Search the web without being profiled
A plain-language look at private search engines, where they fall short, and how to change your browser's default search in about a minute on desktop and mobile.
Published
The search box is one of the most revealing things you type into all day. It captures what you are curious about, worried about, shopping for, and sometimes what you are afraid of. Most large search engines log those queries and tie them to a profile used for advertising. Switching to a private search engine takes about a minute and stops that profiling, without changing how you actually search.
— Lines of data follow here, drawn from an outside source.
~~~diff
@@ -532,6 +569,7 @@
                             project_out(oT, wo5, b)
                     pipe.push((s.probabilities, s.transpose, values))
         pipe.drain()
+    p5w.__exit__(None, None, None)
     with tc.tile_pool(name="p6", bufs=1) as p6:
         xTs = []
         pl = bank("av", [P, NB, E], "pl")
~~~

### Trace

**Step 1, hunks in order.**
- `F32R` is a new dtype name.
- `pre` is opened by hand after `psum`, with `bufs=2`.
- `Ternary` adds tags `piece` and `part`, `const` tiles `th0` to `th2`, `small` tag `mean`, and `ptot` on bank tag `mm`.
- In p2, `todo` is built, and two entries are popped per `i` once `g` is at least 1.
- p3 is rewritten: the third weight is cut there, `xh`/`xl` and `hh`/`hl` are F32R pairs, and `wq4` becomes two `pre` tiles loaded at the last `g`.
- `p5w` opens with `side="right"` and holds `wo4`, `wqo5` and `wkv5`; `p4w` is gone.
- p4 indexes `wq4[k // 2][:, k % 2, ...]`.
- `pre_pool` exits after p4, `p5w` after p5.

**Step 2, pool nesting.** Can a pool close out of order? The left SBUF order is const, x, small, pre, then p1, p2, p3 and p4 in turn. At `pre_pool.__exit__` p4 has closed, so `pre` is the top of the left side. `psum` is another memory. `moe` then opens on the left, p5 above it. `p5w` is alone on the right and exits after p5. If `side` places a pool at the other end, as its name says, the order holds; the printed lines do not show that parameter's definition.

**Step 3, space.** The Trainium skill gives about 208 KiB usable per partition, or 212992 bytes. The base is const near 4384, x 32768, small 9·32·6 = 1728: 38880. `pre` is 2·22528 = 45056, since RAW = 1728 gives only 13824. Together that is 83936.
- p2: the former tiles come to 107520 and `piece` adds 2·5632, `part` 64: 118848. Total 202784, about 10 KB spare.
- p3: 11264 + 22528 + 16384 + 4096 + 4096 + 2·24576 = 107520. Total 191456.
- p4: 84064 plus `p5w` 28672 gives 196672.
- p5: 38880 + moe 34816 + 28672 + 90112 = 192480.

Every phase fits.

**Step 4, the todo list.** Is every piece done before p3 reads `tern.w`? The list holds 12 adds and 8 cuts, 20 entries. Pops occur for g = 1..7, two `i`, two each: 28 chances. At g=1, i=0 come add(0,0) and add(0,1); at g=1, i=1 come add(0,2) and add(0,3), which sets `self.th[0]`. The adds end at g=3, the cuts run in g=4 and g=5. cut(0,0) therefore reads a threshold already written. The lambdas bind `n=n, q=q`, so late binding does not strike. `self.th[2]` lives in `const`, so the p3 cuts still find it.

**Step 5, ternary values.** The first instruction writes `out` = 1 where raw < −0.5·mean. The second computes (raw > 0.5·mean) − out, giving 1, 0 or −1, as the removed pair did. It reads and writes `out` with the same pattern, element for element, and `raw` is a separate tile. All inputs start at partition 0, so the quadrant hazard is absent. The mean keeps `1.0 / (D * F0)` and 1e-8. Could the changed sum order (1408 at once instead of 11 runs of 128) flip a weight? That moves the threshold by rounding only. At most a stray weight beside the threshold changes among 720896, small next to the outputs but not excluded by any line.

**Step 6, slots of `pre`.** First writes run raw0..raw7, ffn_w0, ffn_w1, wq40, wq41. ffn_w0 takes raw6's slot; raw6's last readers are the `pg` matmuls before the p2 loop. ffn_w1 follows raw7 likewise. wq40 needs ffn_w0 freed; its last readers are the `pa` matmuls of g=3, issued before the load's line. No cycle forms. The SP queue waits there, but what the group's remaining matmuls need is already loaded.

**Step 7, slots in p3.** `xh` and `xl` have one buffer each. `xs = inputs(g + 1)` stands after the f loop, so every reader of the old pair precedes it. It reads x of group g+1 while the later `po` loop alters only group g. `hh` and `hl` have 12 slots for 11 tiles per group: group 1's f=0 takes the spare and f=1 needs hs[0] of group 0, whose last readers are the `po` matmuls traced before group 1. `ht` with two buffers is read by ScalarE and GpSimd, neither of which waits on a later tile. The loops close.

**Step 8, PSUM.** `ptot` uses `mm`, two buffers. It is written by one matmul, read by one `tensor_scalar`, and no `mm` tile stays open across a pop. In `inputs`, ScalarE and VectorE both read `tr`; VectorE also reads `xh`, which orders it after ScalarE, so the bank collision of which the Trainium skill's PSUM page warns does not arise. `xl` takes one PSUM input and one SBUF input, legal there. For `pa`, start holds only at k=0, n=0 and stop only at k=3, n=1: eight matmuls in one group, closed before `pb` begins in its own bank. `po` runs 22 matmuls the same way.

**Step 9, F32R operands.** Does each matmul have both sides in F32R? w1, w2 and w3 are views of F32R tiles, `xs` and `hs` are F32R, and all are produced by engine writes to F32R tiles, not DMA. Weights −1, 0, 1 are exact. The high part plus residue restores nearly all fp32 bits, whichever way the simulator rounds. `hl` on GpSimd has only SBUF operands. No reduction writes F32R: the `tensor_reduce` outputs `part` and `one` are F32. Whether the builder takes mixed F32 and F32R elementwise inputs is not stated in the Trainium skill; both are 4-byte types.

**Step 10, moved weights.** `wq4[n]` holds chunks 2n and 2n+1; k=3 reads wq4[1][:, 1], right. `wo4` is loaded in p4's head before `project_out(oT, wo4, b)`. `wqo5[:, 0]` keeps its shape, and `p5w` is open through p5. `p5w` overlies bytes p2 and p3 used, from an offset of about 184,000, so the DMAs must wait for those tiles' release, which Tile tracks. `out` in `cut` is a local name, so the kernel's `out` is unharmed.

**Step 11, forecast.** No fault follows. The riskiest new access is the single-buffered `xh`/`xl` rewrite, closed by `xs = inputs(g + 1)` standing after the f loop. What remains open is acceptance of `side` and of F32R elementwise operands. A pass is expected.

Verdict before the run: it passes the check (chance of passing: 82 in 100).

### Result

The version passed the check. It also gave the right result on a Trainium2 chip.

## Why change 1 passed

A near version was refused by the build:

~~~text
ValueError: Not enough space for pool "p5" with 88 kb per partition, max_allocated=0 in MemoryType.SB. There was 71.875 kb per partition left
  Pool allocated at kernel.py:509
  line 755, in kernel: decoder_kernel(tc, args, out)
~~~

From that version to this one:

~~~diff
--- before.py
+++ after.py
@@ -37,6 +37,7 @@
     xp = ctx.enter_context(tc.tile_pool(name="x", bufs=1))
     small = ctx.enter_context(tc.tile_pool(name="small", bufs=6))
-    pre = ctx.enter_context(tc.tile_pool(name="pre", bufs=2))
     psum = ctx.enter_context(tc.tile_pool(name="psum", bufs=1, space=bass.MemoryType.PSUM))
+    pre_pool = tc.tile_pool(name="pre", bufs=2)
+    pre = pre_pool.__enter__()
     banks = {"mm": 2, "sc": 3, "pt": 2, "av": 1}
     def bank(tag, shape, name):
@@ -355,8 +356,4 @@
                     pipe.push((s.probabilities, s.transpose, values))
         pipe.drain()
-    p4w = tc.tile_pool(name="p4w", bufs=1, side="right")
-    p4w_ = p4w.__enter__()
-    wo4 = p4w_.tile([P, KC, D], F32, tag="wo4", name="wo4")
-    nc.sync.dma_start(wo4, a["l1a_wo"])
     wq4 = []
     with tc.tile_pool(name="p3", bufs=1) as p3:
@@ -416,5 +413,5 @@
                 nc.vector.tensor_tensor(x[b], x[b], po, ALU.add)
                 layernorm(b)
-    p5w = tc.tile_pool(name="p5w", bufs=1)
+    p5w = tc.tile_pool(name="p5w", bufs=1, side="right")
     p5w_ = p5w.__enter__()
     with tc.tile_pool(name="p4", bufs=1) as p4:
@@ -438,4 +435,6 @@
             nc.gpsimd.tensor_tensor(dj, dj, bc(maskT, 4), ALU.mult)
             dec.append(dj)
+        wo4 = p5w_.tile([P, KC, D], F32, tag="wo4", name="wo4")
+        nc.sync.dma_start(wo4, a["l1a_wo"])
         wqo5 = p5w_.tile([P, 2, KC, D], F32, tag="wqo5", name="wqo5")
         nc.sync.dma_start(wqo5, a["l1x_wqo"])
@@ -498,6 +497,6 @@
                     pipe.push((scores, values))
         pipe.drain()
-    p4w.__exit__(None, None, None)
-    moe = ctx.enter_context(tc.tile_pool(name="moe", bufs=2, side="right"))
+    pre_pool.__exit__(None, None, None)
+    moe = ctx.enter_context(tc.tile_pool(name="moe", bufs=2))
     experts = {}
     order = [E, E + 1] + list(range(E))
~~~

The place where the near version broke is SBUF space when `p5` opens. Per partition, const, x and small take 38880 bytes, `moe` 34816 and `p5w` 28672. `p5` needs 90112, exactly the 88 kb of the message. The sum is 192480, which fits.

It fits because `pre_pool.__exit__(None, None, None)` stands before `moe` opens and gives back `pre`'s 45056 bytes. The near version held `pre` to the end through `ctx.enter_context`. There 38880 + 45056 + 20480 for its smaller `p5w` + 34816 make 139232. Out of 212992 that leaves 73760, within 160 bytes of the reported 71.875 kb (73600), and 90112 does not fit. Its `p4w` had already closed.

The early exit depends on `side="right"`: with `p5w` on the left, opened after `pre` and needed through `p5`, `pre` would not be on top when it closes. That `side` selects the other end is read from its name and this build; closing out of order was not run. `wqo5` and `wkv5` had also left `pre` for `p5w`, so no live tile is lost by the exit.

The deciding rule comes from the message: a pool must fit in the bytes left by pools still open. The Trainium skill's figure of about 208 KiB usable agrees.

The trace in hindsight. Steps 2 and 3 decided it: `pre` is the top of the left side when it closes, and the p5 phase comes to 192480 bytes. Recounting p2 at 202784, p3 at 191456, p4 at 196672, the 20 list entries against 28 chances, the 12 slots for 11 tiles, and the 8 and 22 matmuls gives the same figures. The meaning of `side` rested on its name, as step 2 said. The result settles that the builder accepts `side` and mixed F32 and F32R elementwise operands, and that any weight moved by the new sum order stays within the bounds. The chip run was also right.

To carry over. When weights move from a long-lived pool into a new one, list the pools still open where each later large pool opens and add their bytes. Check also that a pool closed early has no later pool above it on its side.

What “private search” means
A private search engine does not build a profile of you from your searches. In practice that means it does not store your search history against a personal identity, does not track your IP address for advertising, and does not follow you around the web afterwards. You still get results; you just are not the product.
The main options
DuckDuckGo
The best-known private search engine. It does not track or store your personal information, and it handles a very large volume of searches daily. Its results come mainly from Bing’s index combined with its own crawler and other sources. It is simple, familiar, and well integrated into browsers and phones, making it the easiest switch for most people.
Startpage
Startpage delivers Google’s search results but routes your query privately, so you get Google-quality relevance without Google recording your searches, IP, or activity. This is the best fit if you rely on Google’s result quality but want the tracking removed. One honest caveat: Startpage is partly owned by an advertising-related company, which some privacy-focused users weigh when deciding whether to trust it.
Brave Search
Brave Search runs on its own independent index, meaning it crawls and ranks the web itself rather than reselling Google’s or Bing’s results. That independence matters: it makes the results less dependent on big-tech gatekeepers, while still delivering relevance strong enough for everyday use. As of July 2026 it is a strong default for people who want privacy and modern features together.
Mojeek
Mojeek is a UK-based engine with a genuinely independent index built entirely from its own crawler, relying on no third-party search provider. It is one of only a handful of engines in the world in that position, which makes it valuable for diversity and independence. The trade-off is size: its index is smaller, so relevance can be hit-or-miss on obscure queries. A good choice if independence is your priority and you can tolerate the occasional weaker result, and a useful backup to keep alongside a main engine.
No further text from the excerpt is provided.